Conventional pathogen detection methods tend to suffer from limitations such as prolonged processing time, operational complexity, or insufficient sensitivity. To address the need for rapid and highly sensitive detection technologies, researchers from China's Hefei University of Technology have developed a machine learning-assisted fluorescent sensor array strategy, constructing a 3 × 6 sensing platform utilizing three water-soluble perovskite quantum dots (PQDs) with distinct fluorescent properties.
The array generates significant fluorescence color changes through electrostatic interactions between PQDs and bacterial surfaces, as well as Aggregation-Caused Quenching (ACQ) effects. Relative fluorescence color changes (ΔRGB) were captured using a smartphone and subsequently analyzed through machine learning algorithms, including K-Nearest Neighbors (KNN) and principal component analysis (PCA).
This methodology facilitated the efficient identification and precise discrimination of six pathogenic bacteria, as well as their binary and ternary mixtures, achieving a limit of detection (LOD) ranging from 92 to 121 CFU mL−1 for individual bacterial species.
In this work, the water-soluble PQDs were synthesized at room temperature through surface modification using the fluorocarbon reagent. Subsequently, by leveraging halide ion exchange reactions and modulating the chloride ion (Cl−) content via the addition of hydrochloric acid (HCl), the fluorescence emission peaks of the PQDs were precisely tuned to generate three distinct types of quantum dots with unique fluorescent properties (GPQD, CPQD, and BPQD).

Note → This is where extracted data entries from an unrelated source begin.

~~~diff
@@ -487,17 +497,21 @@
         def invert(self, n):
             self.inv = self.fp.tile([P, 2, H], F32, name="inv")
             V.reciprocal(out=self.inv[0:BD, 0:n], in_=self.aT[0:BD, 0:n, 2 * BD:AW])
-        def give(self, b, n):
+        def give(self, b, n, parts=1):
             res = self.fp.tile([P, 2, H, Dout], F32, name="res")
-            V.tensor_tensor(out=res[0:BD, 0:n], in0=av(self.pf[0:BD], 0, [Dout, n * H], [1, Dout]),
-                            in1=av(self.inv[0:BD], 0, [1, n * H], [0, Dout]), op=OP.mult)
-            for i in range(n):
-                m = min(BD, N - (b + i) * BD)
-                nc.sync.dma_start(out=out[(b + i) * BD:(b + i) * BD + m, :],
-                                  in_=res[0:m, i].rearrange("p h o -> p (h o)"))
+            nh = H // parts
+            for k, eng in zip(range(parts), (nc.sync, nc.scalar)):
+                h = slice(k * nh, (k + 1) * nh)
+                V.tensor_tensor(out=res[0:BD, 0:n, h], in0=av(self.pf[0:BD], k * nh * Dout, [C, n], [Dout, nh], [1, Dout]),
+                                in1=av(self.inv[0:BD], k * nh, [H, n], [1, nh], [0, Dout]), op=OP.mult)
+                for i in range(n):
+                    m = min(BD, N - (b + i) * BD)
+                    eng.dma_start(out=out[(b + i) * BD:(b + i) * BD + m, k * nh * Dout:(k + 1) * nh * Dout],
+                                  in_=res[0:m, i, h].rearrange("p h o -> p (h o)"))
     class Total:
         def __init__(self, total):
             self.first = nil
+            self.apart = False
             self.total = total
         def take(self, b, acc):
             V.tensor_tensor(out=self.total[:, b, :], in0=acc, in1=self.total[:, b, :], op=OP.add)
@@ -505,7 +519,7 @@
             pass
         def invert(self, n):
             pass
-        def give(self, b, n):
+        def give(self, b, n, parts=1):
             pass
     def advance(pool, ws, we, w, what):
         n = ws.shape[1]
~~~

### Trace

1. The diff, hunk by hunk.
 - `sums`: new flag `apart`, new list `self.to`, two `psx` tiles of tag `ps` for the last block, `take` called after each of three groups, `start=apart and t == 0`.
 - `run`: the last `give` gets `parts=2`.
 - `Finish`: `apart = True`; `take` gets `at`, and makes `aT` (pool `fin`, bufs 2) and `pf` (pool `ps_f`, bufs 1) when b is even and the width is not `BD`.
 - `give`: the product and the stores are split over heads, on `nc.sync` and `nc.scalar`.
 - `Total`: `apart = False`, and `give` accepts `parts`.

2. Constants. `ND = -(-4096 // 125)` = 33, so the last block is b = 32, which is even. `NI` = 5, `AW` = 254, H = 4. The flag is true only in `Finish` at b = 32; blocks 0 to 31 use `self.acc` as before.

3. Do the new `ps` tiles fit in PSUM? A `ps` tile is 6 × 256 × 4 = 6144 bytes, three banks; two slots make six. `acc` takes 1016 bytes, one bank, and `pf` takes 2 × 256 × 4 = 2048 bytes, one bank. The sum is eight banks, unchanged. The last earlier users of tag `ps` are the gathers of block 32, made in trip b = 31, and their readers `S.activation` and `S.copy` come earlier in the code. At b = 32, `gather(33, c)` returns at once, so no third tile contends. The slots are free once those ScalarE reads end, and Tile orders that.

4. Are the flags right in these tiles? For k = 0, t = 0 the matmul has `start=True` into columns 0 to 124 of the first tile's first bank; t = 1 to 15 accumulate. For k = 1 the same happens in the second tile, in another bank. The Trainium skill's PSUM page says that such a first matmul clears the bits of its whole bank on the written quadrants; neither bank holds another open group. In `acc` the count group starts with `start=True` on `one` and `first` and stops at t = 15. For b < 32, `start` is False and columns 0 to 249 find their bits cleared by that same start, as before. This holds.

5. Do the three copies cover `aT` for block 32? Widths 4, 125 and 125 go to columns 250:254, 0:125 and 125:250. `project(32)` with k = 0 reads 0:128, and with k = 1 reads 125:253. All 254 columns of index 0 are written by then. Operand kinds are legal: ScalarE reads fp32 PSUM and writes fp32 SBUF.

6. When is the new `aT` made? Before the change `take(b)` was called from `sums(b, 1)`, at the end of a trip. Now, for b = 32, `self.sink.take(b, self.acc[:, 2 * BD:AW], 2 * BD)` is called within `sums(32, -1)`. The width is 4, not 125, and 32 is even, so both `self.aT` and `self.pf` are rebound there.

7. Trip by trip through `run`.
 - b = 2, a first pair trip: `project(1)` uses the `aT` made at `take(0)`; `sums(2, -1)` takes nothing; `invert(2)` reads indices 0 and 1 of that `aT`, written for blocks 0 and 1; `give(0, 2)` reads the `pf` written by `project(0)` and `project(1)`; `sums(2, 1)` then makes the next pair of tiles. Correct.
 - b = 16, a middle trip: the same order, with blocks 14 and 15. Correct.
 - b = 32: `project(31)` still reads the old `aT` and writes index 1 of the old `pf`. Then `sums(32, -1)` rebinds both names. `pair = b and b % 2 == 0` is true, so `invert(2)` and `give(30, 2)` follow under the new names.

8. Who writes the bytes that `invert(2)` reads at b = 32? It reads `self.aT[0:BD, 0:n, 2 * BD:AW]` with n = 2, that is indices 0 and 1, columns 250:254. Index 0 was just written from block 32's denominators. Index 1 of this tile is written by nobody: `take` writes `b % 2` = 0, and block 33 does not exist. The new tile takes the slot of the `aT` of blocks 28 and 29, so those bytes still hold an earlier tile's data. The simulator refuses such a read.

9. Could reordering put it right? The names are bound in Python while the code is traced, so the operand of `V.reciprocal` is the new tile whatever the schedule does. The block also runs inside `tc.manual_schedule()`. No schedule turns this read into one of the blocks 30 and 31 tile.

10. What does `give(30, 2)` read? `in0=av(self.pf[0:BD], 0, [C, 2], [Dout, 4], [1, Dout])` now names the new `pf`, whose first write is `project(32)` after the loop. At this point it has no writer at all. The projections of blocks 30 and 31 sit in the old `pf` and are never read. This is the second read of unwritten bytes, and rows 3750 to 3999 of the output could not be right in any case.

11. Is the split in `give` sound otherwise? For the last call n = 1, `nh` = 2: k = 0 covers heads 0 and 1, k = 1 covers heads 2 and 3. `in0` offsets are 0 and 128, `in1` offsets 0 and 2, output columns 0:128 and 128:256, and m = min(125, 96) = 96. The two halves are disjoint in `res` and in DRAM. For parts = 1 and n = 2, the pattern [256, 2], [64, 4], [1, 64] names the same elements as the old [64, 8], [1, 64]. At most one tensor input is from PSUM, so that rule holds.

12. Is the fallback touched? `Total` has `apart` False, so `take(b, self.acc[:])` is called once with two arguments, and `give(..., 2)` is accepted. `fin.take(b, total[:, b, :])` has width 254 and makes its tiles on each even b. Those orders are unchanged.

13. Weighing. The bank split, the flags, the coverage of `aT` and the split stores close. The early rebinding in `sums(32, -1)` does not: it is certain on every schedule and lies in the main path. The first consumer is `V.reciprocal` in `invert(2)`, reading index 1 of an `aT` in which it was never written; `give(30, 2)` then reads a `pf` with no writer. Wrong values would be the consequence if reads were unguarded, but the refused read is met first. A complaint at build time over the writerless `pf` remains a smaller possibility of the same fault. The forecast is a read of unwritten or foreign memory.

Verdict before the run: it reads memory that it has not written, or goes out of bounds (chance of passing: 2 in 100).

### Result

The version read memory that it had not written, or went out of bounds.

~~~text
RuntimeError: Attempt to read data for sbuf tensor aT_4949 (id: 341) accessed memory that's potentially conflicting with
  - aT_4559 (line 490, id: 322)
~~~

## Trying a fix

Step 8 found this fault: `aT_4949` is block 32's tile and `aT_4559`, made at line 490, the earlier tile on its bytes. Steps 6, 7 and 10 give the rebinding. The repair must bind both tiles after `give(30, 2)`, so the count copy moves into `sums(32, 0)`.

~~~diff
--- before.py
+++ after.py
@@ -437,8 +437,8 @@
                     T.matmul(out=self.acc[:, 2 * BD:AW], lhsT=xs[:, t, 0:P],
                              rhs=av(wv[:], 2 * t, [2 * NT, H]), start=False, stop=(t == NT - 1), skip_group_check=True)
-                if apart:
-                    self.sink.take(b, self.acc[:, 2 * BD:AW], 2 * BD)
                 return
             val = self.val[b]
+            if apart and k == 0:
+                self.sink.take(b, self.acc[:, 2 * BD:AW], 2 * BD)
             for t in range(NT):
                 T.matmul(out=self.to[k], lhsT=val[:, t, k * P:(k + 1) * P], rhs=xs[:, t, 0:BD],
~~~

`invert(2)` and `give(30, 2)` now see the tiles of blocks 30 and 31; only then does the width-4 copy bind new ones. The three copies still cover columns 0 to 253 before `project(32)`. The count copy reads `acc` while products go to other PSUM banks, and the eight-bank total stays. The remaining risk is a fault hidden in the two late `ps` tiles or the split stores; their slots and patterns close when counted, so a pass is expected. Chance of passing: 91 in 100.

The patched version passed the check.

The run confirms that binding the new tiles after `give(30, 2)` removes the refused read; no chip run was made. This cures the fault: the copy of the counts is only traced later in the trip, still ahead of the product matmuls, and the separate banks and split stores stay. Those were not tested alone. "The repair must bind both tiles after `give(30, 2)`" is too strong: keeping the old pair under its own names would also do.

Based on the aggregation-induced quenching (ACQ) effect, which originates from the electrostatic interactions between PQDs and the negatively charged bacterial surfaces, the 3 × 6 fluorescent sensor array was developed on a microplate. The relative fluorescence color changes (ΔRGB) induced by bacterial-PQDs interactions were digitally recorded via a smartphone-based Color Grab platform. The acquired data were subsequently processed and analyzed using the K-Nearest Neighbors (KNN) algorithm and principal component analysis (PCA) implemented in MATLAB, ultimately enabling efficient recognition and precise identification of multiple target pathogens.
The proposed approach is characterized by its simplicity, cost-effectiveness, and rapidity, demonstrating 100 % accuracy in both blind and real-sample tests. This innovative strategy presents a promising approach to rapid pathogen detection, with potential applications spanning food security, clinical diagnostics, and environmental surveillance.